Every task manifold class must implement these methods:

class TaskManifold:
    def __init__(self):
        """Initialize the task generator with any required resources"""
        self.rng = RNG()  # Random number generator

    def generate_random(self, **params) -> List[Dict[str, Any]]:
        """Generate a list of test cases with specified parameters

        Args:
            **params: Task-specific generation parameters

        Returns:
            List of test case dictionaries with 'input', 'target', and metadata
        """
        pass

    def get_generation_schema(self) -> type:
        """Return Pydantic model class defining valid generation parameters"""
        pass

    def get_result_schema(self) -> type:
        """Return Pydantic model class defining test case result structure"""
        pass

Parameter Validation with Pydantic

Task manifolds use Pydantic models for parameter validation and documentation:

class ArithmeticGenerationParams(BaseModel):
    """Schema for generate_random() arguments"""
    count: int = Field(gt=0, description="Number of test cases to generate")
    length: int = Field(ge=3, description="Number of terms")
    max_depth: int = Field(ge=1, description="Maximum bracket nesting depth")
    min_number: int = Field(default=-9, description="Minimum number value")
    max_number: int = Field(default=9, description="Maximum number value")
    prob_open: float = Field(default=0.4, ge=0, le=1, description="Probability of adding open parenthesis")

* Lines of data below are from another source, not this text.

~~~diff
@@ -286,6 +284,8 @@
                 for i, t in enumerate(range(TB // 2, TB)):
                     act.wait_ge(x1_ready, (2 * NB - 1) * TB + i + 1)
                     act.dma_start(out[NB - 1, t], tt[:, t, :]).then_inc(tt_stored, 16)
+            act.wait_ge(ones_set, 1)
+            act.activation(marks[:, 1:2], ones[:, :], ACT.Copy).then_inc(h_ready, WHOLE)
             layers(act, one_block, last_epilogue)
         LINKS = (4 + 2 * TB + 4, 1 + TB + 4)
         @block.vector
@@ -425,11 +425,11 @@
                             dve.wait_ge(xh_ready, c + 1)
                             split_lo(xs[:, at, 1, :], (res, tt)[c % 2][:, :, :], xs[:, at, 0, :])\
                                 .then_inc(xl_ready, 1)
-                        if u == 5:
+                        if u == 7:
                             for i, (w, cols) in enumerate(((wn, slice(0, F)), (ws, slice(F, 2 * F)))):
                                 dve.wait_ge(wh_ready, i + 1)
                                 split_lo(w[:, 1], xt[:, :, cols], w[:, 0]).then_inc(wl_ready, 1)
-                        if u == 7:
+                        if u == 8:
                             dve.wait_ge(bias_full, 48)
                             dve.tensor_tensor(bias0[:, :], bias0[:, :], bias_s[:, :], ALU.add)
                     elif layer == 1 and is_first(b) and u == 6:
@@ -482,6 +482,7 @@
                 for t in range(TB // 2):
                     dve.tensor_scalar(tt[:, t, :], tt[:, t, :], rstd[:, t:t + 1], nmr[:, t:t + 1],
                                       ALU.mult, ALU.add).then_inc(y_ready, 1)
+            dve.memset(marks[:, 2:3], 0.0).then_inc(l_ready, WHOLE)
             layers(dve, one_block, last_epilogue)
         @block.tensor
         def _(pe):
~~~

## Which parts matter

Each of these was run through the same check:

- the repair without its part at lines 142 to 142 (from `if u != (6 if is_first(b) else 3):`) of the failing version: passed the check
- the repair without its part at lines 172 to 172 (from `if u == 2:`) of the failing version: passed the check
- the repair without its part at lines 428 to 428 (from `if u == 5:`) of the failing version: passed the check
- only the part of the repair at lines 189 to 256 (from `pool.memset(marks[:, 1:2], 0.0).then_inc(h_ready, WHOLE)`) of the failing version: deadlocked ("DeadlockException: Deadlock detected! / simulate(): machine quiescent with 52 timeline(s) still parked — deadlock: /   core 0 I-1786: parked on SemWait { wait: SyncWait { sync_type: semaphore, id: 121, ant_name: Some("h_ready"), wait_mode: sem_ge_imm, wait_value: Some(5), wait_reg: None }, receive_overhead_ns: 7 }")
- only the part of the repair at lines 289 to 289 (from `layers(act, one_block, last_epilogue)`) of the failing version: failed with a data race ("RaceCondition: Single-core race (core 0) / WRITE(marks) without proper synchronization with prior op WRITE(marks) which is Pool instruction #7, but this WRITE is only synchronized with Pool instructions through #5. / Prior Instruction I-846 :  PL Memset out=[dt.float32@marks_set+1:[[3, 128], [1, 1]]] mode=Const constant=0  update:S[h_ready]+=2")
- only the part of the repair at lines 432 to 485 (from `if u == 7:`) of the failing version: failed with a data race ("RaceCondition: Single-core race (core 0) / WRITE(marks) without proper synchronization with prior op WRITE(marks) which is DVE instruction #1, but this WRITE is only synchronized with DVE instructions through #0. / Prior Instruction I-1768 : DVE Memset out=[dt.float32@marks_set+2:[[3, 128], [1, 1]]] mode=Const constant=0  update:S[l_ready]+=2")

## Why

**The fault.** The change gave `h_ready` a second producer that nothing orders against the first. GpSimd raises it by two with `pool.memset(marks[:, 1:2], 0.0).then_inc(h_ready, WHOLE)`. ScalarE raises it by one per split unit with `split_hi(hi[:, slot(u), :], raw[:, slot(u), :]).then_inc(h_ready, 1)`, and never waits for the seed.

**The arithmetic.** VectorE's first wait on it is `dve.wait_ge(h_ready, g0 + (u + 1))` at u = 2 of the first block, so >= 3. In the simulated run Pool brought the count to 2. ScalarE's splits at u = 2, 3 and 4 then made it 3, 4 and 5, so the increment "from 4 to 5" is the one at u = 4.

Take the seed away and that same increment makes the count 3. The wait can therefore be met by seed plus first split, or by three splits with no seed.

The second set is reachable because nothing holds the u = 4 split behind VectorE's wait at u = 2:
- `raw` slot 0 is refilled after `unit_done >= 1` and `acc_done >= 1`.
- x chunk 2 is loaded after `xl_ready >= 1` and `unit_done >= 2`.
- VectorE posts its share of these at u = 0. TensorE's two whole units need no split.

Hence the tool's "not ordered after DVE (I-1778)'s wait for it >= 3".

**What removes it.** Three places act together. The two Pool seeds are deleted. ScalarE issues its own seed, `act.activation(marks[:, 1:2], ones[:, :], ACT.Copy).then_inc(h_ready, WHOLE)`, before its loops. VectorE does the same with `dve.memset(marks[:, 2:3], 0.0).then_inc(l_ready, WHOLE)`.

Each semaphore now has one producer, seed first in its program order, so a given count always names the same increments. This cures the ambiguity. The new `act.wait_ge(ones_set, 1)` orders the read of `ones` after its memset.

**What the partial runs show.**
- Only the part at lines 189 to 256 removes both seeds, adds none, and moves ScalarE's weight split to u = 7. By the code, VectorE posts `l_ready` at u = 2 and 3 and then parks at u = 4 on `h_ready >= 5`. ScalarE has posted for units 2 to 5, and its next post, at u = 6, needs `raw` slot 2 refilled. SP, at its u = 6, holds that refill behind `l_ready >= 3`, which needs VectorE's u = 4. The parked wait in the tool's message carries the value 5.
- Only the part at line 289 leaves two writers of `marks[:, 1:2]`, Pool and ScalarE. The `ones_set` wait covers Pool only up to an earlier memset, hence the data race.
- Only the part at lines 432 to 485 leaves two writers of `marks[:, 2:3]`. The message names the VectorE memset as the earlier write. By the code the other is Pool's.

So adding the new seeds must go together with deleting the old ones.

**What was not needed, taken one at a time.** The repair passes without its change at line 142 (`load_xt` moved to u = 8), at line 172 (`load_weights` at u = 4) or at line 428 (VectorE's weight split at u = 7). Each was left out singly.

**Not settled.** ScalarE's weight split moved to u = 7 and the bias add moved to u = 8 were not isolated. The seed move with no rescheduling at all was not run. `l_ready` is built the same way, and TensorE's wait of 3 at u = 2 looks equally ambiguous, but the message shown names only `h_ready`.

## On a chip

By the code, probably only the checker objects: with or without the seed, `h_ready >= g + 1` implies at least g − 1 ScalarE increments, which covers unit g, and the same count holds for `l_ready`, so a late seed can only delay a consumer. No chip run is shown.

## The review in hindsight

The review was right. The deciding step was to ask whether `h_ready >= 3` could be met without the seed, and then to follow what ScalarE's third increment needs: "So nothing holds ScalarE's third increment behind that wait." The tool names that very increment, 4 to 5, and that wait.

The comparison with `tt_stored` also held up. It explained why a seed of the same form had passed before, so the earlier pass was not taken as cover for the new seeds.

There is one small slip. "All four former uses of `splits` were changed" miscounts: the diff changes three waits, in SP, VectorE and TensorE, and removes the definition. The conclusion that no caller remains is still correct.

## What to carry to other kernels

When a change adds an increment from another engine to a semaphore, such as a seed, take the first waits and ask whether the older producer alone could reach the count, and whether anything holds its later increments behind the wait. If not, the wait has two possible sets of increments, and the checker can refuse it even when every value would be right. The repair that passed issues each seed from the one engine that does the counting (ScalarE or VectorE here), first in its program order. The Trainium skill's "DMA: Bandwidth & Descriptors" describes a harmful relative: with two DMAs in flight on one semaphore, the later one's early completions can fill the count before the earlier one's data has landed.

class ArithmeticTestCaseResult(BaseModel):
    """Schema for generate_test_case() return value"""
    input: str = Field(description="The formatted problem text")
    target: str = Field(description="The correct answer")
    depth: int = Field(description="Bracket nesting depth reached")

Standard Test Case Format

All generate_random() methods return lists of dictionaries with these required fields:

  • input: The complete problem text presented to the LLM
  • target: The correct answer for evaluation
  • Additional metadata: Task-specific fields for analysis and filtering

Example test case:

{
    'input': '(3 + 4) * 2 - 1',
    'target': '13',
    'depth': 1,
    'reference_movies': ['Movie A', 'Movie B'],
    'selected_genres': ['Action', 'Drama']
}

Random Number Generation

Task manifolds use a seeded RNG for reproducible test generation:

def __init__(self):
    self.rng = RNG()  # Automatically seeded by runner.py

This ensures identical test cases across runs with the same seed, enabling: - Reproducible experiments across different models - Consistent difficulty manifolds for fair comparison - Deterministic debugging of specific test cases

Integration with Runner

The runner.py system automatically:

  1. Seeds RNG for reproducibility
  2. Calls generate_random() with experiment configuration
  3. Removes duplicate tests across batches
  4. Handles errors gracefully with fallback generation

The standardized API enables the ReasonScape system to treat all reasoning tasks uniformly while preserving task-specific complexity and metadata.